Suppose a typewriter has 50 keys and the word you want to type is "banana". When inputting randomly, the probability of inputting the first letter "b" is 1/50, and the probability of inputting the second letter "a" is 1/50. Because the events are independent, the probability of entering the word "banana" at the beginning is:
(1/50) × (1/50 )× (1/50 )× (1/50 )× (1/50) = Similarly, the probability of continuing to type "banana" is also high.
So, in the given six letters, the probability of not entering "banana" is 1? ( 1/50)6。 Because each paragraph (6 letters) is independent, the probability Xn of not inputting "banana" in n consecutive paragraphs is:
The larger n is, the smaller Xn is. When n is equal to 1 million, Xn is about 0.9999 (the probability of not inputting "banana" is 99.99%); But when n is equal to 1000 billion, Xn is about 0.53 (the probability of not inputting "banana" is 53%); Xn is about 0.00 17 when n = 1000 billion (the probability of not inputting "banana" is 0.17%); When n tends to infinity, Xn tends to zero. In other words, as long as N is made large enough, Xn can be made small enough.
The same argument can also show that at least one of the infinite monkeys can only type a specific article. Here Xn = (1? (1/50)6)n, where Xn represents the probability that the first n monkeys never hit bananas once. When we have10 billion monkeys, this probability decreases to 0. 17%. As the number of monkeys N tends to infinity, the probability Xn of not playing bananas tends to zero.

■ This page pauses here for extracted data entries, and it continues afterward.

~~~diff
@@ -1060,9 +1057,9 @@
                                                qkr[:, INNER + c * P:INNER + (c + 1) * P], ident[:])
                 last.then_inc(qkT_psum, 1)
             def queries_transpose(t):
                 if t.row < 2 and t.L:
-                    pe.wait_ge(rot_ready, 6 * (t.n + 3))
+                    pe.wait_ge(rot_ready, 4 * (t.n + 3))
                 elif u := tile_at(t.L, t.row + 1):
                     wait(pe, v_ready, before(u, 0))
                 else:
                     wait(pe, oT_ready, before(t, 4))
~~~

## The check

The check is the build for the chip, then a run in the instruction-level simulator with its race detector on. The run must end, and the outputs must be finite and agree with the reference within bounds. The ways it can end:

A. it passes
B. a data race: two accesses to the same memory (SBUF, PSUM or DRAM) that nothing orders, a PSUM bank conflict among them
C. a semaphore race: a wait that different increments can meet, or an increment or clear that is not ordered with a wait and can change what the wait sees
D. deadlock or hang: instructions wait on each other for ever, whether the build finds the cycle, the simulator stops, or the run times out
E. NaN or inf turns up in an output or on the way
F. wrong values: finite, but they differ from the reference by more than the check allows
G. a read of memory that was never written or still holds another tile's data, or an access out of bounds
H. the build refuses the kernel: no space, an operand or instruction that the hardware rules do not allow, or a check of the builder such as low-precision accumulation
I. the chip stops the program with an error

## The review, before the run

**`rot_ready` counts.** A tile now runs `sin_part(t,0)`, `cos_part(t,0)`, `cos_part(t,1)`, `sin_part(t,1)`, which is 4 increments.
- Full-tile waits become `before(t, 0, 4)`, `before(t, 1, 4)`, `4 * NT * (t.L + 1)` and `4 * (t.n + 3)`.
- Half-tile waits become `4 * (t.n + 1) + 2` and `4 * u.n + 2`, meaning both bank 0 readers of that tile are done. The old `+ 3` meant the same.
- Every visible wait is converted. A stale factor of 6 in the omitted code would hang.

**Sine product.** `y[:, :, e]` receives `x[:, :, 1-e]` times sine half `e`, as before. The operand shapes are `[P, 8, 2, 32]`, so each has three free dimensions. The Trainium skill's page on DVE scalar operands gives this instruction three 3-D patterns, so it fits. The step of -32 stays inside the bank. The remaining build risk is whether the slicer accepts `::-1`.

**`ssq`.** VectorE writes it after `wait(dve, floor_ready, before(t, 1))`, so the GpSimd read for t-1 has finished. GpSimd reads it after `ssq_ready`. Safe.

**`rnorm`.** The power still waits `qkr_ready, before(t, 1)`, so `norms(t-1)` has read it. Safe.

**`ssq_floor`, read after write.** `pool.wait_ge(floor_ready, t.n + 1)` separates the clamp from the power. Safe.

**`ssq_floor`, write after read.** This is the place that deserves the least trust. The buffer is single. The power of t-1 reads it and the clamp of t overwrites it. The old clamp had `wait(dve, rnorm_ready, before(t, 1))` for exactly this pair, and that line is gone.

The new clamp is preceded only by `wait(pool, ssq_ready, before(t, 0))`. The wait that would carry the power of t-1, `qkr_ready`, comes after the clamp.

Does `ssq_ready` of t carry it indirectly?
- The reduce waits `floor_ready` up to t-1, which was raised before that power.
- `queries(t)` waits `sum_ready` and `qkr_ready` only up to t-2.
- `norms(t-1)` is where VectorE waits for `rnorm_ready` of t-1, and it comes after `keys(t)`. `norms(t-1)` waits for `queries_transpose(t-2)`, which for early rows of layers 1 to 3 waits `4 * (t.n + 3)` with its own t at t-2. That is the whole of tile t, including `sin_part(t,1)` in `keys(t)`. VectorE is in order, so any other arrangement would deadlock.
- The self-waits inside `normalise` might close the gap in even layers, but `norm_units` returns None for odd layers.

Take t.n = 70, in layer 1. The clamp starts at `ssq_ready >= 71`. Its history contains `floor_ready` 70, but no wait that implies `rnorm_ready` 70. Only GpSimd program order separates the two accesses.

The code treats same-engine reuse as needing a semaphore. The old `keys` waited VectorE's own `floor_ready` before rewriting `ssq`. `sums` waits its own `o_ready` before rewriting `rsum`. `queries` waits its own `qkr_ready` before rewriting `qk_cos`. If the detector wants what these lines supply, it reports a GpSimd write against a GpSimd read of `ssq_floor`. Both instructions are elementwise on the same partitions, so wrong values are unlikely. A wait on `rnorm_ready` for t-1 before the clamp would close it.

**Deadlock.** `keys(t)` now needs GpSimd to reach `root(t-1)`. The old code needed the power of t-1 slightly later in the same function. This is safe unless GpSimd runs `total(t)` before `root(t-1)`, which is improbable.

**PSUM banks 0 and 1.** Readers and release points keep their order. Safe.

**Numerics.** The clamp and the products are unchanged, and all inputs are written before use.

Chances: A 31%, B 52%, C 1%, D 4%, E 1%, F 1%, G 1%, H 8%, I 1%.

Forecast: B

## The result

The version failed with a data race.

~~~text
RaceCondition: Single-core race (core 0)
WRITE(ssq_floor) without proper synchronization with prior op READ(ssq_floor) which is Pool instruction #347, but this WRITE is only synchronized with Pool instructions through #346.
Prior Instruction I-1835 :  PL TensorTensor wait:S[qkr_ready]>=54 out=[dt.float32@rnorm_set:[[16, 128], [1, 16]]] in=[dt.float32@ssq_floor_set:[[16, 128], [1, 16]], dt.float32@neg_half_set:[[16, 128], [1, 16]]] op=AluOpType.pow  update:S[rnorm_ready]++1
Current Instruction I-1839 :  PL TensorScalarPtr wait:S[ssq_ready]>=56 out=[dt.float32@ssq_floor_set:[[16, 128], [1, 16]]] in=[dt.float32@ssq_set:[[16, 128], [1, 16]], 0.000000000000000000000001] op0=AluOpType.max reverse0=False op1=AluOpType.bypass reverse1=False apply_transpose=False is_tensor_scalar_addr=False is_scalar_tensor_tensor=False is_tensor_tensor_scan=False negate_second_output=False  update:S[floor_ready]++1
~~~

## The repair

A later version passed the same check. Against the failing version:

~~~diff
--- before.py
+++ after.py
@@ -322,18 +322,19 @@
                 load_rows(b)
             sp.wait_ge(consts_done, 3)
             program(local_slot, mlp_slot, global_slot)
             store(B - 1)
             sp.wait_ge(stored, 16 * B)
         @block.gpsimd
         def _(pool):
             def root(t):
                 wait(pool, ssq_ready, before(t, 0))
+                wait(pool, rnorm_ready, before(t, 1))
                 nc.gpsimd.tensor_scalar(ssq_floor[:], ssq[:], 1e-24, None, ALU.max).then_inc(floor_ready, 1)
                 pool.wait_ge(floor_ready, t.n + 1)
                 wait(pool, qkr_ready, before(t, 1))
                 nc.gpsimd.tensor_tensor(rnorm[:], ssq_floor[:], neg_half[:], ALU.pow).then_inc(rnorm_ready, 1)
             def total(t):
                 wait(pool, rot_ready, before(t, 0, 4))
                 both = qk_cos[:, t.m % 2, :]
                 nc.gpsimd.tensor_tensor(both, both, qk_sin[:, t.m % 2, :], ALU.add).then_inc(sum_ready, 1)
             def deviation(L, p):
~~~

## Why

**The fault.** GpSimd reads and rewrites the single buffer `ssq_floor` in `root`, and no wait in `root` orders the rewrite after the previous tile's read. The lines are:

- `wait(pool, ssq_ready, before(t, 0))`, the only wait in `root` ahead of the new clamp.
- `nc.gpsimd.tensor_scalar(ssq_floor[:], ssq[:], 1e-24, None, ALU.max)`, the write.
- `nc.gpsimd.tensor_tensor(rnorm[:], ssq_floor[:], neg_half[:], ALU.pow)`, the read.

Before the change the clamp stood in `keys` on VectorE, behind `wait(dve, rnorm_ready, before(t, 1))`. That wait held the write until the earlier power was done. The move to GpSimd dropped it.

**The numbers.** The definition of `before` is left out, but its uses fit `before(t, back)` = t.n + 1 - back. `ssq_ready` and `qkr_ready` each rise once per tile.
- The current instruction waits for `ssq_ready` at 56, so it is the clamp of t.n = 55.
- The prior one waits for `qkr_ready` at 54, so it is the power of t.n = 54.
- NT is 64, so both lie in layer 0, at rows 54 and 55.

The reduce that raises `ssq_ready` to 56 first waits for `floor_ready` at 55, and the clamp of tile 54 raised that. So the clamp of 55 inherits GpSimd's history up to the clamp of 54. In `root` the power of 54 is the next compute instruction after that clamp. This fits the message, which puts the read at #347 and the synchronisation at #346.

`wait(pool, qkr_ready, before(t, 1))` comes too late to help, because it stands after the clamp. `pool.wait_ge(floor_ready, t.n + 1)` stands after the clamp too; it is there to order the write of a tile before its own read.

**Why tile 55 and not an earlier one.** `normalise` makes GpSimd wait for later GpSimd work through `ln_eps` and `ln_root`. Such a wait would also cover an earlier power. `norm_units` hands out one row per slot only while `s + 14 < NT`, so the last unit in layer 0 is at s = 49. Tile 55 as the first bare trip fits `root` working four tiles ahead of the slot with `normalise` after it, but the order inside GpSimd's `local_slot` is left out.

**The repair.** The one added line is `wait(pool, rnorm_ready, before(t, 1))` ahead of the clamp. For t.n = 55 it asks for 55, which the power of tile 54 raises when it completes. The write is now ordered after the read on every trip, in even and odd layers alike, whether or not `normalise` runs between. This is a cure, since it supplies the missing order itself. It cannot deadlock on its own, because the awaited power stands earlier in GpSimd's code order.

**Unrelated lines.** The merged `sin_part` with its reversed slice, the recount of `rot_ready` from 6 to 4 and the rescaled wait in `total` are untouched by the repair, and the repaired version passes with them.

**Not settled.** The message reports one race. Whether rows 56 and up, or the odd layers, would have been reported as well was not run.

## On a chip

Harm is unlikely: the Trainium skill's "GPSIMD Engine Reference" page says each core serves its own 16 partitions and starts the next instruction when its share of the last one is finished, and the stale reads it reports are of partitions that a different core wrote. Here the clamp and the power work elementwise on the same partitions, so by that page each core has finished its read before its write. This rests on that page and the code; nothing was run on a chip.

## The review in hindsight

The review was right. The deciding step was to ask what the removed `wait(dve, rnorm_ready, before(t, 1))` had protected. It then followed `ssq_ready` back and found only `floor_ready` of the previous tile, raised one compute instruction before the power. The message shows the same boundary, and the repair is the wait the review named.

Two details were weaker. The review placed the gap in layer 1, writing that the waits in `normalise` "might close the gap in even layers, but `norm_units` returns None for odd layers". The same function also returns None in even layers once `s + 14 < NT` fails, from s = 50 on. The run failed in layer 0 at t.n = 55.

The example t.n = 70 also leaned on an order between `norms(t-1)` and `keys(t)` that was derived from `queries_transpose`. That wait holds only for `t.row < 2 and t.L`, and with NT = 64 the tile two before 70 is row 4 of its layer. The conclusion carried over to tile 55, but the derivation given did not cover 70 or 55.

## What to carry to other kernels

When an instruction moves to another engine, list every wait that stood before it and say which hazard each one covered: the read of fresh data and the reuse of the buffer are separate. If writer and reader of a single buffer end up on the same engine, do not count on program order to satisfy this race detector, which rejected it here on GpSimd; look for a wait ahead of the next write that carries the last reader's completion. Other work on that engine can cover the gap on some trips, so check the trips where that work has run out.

However, when there is only limited time and limited monkeys, the conclusion is quite different. If we have monkeys with the same number of elementary particles in the Hubble volume, about 10 80, and type 1000 words per second, and continue to type 100 times the life length of the universe (about 10 20 seconds), the probability that monkeys can type a very thin book is close to zero. See below: Probability. The above two situations can be extended to all strings:
Given an infinite string in which each character is randomly generated, any finite string will appear as a substring (in fact, it will appear an infinite number of times). Given a sequence with an infinite number of strings of infinite length, and each character in each string is randomly generated, any finite string will appear at the beginning of some strings (actually, the beginning of an infinite number of strings). For the second theorem, suppose Ek a given string appears at the beginning of the kth string. The probability p of this event is fixed and not zero, and Ek is independent, so:
The probability that the event Ek occurs infinitely many times is 1. The first theorem can be treated in a similar way. Firstly, an infinitely long string is divided so that the length of each segment is the same as the given string, and then Ek is an event with k segments equal to the given string. Excluding punctuation, spaces and case, the probability that the first letter typed by the monkey is the same as that in Hamlet is one in 26, and the probability that the first two letters are the same is one in 676 (that is, 26 times 26). Because the probability explodes exponentially, the probability that the first 20 letters are the same is 26 to the negative 20th power! (The probability that the typed word is -29 power 5.02* 10 is the same as all the texts in Hamlet is reduced beyond people's imagination. The whole hamlet is about 130000 letters. Although there is a one-to-one probability of 3.4× 10 183946 to type all the texts at once, the average number of letters to be entered before typing the texts is 3.4× 10 183946, or including punctuation, 4.4×/kloc-0.
Even if Hubble is full of monkeys who keep typing, the probability of producing a Hamlet is still less than one in 10 183800.